Брови Иманотепа взметнулись в недоумении. Я махнул рукой:

— Это всего лишь присказка. Человек сам решает свои затруднения, хозяин своих мыслей и поступков.

— Артём, ты точно не из нашего мира. У нас никто так не рассуждает. И слова у тебя непонятные. Человек раб своих мыслей. Ничего не в состоянии изменить, если боги не пожелают того.

— У каждого народа много непонятных слов. Просто нужен хороший переводчик с богатым словарным запасом. Если бы ты встретился с ассирийским жрецом, то он бы показался намного удивительнее, чем я.

— Я разговаривал с ассирийским жрецом. И ты в чём-то прав, я многому поражался, слушая и наблюдая за ним. Но он был мне понятен, как человек иного народа. А ты… Я даже не могу объяснить словами, что мне в тебе настораживает.

— Вот-вот, — обрадовался я. — То, что не имеет названия, или нельзя объяснить — не существует. Все имеют право на заблуждение. Спокойных тебе снов, Иманотеп. И не забивай себе голову ошибочными рассуждениями. Нуби, поднимайся! Пойдём и мы спать.

Когда мы в своей комнате уже расслабленно, после пылких переживаний, лежали на сбитом покрывале жёсткой циновки, Нубнофрет спросила:

— Артём, для тебя это так важно то, что завтра старик тебе предоставит? Мне думается, что тебя трудно чем-либо удивить. Ты всё знаешь, всё видел.

— Какой же он старик? Он на два года старше меня, ровесник твоей матери.

— Почему же они так старо выглядят? Ты им в сыновья годишься.

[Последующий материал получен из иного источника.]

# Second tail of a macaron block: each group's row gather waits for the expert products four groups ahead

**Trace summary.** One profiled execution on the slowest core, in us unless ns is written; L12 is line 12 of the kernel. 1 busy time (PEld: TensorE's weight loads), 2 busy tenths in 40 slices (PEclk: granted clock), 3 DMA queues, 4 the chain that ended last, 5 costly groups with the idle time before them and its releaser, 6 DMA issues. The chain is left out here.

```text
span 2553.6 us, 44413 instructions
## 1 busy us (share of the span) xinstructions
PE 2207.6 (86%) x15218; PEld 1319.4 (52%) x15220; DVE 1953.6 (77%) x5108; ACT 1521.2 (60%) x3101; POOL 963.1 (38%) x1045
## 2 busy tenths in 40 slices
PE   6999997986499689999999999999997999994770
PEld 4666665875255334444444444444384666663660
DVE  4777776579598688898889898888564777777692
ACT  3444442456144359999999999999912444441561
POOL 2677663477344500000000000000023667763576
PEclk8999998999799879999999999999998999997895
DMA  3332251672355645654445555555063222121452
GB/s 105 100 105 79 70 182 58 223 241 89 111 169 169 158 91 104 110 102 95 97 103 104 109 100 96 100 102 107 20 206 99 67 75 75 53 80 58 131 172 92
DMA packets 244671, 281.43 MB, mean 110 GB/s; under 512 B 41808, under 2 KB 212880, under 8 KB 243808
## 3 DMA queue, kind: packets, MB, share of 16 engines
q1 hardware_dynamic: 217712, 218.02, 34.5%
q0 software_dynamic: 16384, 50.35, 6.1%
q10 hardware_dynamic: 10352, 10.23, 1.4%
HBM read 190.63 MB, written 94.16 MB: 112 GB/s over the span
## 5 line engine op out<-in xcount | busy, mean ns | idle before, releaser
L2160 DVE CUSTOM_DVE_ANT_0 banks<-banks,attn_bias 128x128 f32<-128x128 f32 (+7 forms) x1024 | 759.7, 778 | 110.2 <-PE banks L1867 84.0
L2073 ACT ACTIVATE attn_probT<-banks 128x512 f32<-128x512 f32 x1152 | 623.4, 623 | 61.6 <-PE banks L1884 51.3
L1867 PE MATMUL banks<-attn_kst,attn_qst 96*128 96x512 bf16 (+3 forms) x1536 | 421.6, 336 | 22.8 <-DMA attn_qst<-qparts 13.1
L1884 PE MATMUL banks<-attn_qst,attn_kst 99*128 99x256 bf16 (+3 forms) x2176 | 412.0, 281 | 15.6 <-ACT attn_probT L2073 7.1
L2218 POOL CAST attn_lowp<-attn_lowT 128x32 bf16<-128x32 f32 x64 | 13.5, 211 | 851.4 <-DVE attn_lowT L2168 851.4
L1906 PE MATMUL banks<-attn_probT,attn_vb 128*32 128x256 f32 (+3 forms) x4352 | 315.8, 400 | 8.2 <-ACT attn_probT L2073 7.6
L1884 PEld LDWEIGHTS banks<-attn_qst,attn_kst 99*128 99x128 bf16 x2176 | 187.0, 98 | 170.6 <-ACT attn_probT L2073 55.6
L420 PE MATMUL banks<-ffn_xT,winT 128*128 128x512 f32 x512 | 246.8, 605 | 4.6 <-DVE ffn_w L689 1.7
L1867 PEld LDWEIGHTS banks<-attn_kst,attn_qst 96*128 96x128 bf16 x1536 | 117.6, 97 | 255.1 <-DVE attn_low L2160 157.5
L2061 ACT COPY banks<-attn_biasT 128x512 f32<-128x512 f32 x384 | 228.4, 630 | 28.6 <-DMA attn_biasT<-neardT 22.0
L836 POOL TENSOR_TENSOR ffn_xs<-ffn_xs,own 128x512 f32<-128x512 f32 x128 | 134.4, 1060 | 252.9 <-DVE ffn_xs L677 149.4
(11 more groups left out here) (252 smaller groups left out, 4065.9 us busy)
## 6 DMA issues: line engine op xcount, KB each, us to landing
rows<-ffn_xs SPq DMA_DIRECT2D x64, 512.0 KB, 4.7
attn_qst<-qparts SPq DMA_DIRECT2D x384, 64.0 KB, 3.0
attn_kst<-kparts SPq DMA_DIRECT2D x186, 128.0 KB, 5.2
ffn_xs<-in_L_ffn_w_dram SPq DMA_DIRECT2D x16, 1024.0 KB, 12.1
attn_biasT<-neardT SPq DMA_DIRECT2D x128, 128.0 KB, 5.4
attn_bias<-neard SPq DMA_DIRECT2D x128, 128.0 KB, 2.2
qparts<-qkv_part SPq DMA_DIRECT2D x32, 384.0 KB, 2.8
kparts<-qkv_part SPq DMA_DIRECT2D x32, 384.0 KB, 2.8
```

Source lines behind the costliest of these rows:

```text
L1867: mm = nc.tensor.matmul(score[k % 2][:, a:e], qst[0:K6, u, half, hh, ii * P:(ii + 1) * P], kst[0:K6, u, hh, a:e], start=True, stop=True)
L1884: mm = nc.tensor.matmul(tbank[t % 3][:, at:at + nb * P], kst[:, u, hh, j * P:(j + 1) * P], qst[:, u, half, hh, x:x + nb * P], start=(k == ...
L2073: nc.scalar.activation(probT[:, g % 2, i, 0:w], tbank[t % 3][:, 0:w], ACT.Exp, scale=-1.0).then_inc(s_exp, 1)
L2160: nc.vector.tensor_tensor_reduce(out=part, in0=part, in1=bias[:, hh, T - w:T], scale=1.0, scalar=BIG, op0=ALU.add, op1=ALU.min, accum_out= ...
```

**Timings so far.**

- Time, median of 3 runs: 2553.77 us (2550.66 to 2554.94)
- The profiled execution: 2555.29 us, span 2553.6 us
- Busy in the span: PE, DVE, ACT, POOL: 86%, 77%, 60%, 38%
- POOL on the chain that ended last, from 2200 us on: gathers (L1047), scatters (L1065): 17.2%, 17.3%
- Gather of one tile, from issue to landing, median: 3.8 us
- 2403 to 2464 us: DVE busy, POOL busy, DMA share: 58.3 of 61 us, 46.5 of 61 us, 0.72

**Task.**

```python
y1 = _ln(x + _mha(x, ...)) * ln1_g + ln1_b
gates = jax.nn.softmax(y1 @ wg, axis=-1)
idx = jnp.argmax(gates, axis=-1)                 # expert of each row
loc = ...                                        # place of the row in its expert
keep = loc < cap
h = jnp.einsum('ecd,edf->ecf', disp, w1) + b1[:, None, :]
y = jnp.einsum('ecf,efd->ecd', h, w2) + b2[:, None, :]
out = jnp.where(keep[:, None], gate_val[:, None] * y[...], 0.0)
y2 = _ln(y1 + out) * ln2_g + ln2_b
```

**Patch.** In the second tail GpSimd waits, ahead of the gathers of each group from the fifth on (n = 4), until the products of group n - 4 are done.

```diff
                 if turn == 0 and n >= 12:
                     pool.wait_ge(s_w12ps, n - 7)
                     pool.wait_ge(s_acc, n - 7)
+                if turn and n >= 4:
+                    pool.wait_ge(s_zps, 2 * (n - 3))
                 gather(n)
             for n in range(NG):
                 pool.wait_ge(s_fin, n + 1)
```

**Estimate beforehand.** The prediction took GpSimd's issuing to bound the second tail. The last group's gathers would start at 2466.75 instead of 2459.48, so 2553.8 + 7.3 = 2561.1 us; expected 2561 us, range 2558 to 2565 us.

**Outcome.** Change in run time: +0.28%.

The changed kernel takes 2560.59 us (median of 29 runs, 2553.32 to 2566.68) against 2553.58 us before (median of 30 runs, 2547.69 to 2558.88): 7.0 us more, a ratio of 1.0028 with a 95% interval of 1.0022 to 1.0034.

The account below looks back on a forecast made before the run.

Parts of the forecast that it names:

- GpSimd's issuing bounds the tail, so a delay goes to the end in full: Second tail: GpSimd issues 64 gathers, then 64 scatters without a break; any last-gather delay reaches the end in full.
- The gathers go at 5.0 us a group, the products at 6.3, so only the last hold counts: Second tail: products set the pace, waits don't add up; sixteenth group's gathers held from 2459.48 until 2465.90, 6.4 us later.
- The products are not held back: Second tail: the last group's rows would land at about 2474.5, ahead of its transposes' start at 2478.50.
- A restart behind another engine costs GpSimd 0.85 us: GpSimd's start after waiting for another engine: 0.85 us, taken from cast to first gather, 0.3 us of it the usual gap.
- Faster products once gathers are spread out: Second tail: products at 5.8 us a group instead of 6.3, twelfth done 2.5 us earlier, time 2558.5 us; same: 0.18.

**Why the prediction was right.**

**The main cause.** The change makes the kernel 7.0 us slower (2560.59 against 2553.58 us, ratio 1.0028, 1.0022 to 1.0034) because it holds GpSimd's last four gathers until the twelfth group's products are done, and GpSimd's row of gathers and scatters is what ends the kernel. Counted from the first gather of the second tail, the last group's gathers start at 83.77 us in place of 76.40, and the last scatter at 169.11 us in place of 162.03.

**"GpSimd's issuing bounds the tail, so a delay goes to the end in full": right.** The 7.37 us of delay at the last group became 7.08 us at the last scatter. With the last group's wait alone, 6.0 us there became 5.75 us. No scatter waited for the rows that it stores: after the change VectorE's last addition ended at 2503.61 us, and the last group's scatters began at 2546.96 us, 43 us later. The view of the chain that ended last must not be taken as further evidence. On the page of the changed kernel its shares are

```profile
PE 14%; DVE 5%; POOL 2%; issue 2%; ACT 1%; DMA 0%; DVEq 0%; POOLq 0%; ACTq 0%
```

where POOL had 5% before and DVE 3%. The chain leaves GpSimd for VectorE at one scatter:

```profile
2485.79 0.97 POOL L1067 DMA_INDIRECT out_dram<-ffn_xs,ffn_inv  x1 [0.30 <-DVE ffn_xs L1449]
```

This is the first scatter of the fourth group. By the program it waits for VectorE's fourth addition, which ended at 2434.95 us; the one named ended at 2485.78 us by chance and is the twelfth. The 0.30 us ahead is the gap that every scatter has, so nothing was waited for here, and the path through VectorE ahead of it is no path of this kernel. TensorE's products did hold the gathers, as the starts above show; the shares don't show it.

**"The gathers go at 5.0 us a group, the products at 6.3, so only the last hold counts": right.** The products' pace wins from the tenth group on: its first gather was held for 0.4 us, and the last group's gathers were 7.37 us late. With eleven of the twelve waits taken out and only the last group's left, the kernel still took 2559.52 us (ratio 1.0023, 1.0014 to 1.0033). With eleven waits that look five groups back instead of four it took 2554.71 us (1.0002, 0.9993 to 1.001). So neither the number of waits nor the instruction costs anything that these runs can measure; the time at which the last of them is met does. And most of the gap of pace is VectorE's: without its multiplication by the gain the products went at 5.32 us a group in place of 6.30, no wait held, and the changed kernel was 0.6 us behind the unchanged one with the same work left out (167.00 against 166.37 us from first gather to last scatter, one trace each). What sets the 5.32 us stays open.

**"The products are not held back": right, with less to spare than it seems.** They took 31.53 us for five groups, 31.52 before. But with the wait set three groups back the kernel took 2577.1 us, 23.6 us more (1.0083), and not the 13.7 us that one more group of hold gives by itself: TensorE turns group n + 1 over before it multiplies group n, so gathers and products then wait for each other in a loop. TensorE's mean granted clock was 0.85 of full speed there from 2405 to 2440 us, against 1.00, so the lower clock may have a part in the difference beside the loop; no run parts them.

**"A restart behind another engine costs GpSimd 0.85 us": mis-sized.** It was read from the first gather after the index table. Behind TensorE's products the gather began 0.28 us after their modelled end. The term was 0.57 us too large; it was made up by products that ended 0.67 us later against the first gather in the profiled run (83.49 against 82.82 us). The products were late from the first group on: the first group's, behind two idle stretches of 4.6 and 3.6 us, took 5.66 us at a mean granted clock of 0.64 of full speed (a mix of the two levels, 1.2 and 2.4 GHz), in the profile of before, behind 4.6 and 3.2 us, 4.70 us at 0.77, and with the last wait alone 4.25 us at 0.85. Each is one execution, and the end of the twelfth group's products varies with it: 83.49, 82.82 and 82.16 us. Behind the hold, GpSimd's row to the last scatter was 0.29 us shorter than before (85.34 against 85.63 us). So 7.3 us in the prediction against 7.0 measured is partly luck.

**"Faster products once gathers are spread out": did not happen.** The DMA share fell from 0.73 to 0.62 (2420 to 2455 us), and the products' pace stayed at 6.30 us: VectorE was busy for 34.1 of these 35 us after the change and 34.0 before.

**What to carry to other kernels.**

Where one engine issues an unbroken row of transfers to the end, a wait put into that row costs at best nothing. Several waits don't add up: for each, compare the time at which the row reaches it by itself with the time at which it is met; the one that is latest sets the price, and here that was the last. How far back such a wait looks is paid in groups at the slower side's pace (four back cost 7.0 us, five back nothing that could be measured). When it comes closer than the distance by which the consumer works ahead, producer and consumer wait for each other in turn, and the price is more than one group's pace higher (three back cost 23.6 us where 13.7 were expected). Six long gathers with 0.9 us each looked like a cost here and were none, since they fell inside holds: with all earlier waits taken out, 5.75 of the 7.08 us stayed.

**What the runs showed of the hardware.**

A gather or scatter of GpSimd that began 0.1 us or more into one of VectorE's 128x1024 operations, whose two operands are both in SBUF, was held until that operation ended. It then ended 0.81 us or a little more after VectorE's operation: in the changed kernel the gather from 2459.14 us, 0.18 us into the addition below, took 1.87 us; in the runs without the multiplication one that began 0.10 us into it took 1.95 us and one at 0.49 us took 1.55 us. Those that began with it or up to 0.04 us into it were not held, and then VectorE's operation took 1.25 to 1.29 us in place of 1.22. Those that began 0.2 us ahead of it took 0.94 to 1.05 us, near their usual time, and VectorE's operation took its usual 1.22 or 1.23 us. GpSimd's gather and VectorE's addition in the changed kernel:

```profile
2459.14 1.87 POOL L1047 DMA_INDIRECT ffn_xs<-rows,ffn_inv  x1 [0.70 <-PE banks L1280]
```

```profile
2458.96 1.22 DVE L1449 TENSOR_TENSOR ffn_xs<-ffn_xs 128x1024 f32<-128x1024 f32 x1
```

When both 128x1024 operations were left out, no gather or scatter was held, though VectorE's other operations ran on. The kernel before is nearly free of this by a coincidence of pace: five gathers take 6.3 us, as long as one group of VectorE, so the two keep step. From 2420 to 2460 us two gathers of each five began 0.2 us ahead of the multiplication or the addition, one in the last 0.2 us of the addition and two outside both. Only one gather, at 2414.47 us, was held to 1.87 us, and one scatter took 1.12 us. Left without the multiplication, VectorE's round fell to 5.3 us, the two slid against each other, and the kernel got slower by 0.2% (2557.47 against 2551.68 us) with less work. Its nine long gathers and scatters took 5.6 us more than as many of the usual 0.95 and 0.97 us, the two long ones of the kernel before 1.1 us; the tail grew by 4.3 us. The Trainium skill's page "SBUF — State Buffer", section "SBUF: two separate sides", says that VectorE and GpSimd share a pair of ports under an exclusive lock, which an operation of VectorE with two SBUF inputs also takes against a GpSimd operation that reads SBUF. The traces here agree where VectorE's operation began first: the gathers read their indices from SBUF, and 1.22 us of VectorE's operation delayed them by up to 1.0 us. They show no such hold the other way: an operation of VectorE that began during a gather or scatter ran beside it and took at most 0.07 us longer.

— Я никогда не болел, а их ежегодно подтачивают различные болезни. Может быть, и не так уж важно то, что жрец нам покажет, но интересно уже то, что он считает значимым для себя, для всех жрецов Египта. Да и мне любопытно, из чего он делает тайну, чем прикрывает свою власть? Тайны всех привлекают. Иногда из-за них убивают. Тайны прошлого порой очень забавны и загадочны до тех пор, пока не найдёшь разъяснение. Закрывай глаза и спи.

— Я всегда поражаюсь, с какой лёгкостью ты засыпаешь, и даже не реагируешь на мои поцелуи. Мне очень нравится с тобой лежать. Пять лет мечтала о тебе. А ты прилетел и почти не обращаешь внимания на меня.

— Это ты называешь - не обращаю внимания?

Последовала страстная борьба с поцелуями и затянувшимися проникновениями. После неудержимых стонов экстаза, я откинулся на спину, вымолвив:

— Тебе так легко меня спровоцировать.

— Что за непонятное слово? Ты недоволен?

— Слишком доволен. Но нужно знать меру.

— Ты недоволен моей любовью. Что мне сделать, чтобы ты поверил в мою любовь?

— Я не заявлял, что не верю. Ночью нужно спать. Скоро рассвет. А у тебя ни в одном глазу нет сна.

— Я же тебе объясняла, почему не могу рядом с тобой спать! За пять лет ожидания выспалась на десять лет вперёд.

— Это означает, что десять лет ты не дашь мне спать?

— Спи, спи, соня.

— Утром подниму тебя с рассветом, и тогда посмотрим, кто из нас соня.

— Подумаешь, испугал. Меня мать каждое утро будила, едва солнце поднималось над Нилом.

— А мне Снофрет рассказывала, что ты спала до полудня.

— Ну да, чтобы не просила есть. А когда Снофрет не стало, первой поднимали меня. Маху приходил домой поздно, и мать его жалела будить. Мальчишкам больше потачек. Вот и сейчас, знаю, Снофрет желает, чтобы ты привёз с собой брата, а не меня. Верно? Кого ты выберешь?

— Мы ещё не нашли Маху. Может быть, он и не захочет перемещаться в будущее. Там не будет его друзей, а новых не сможет приобрести, потому что мир другой, люди более странные, чем я.

— Захочет. Я его знаю. Назло мне поступит. Давай не станем его искать. Сам вернётся домой, когда нагуляется.

— А если он попал в беду? Стал рабом? У вас это просто. Что мы скажем Окраму и Сельме?

Последовало долгое и многозначительное молчание, за которое мы успели уснуть.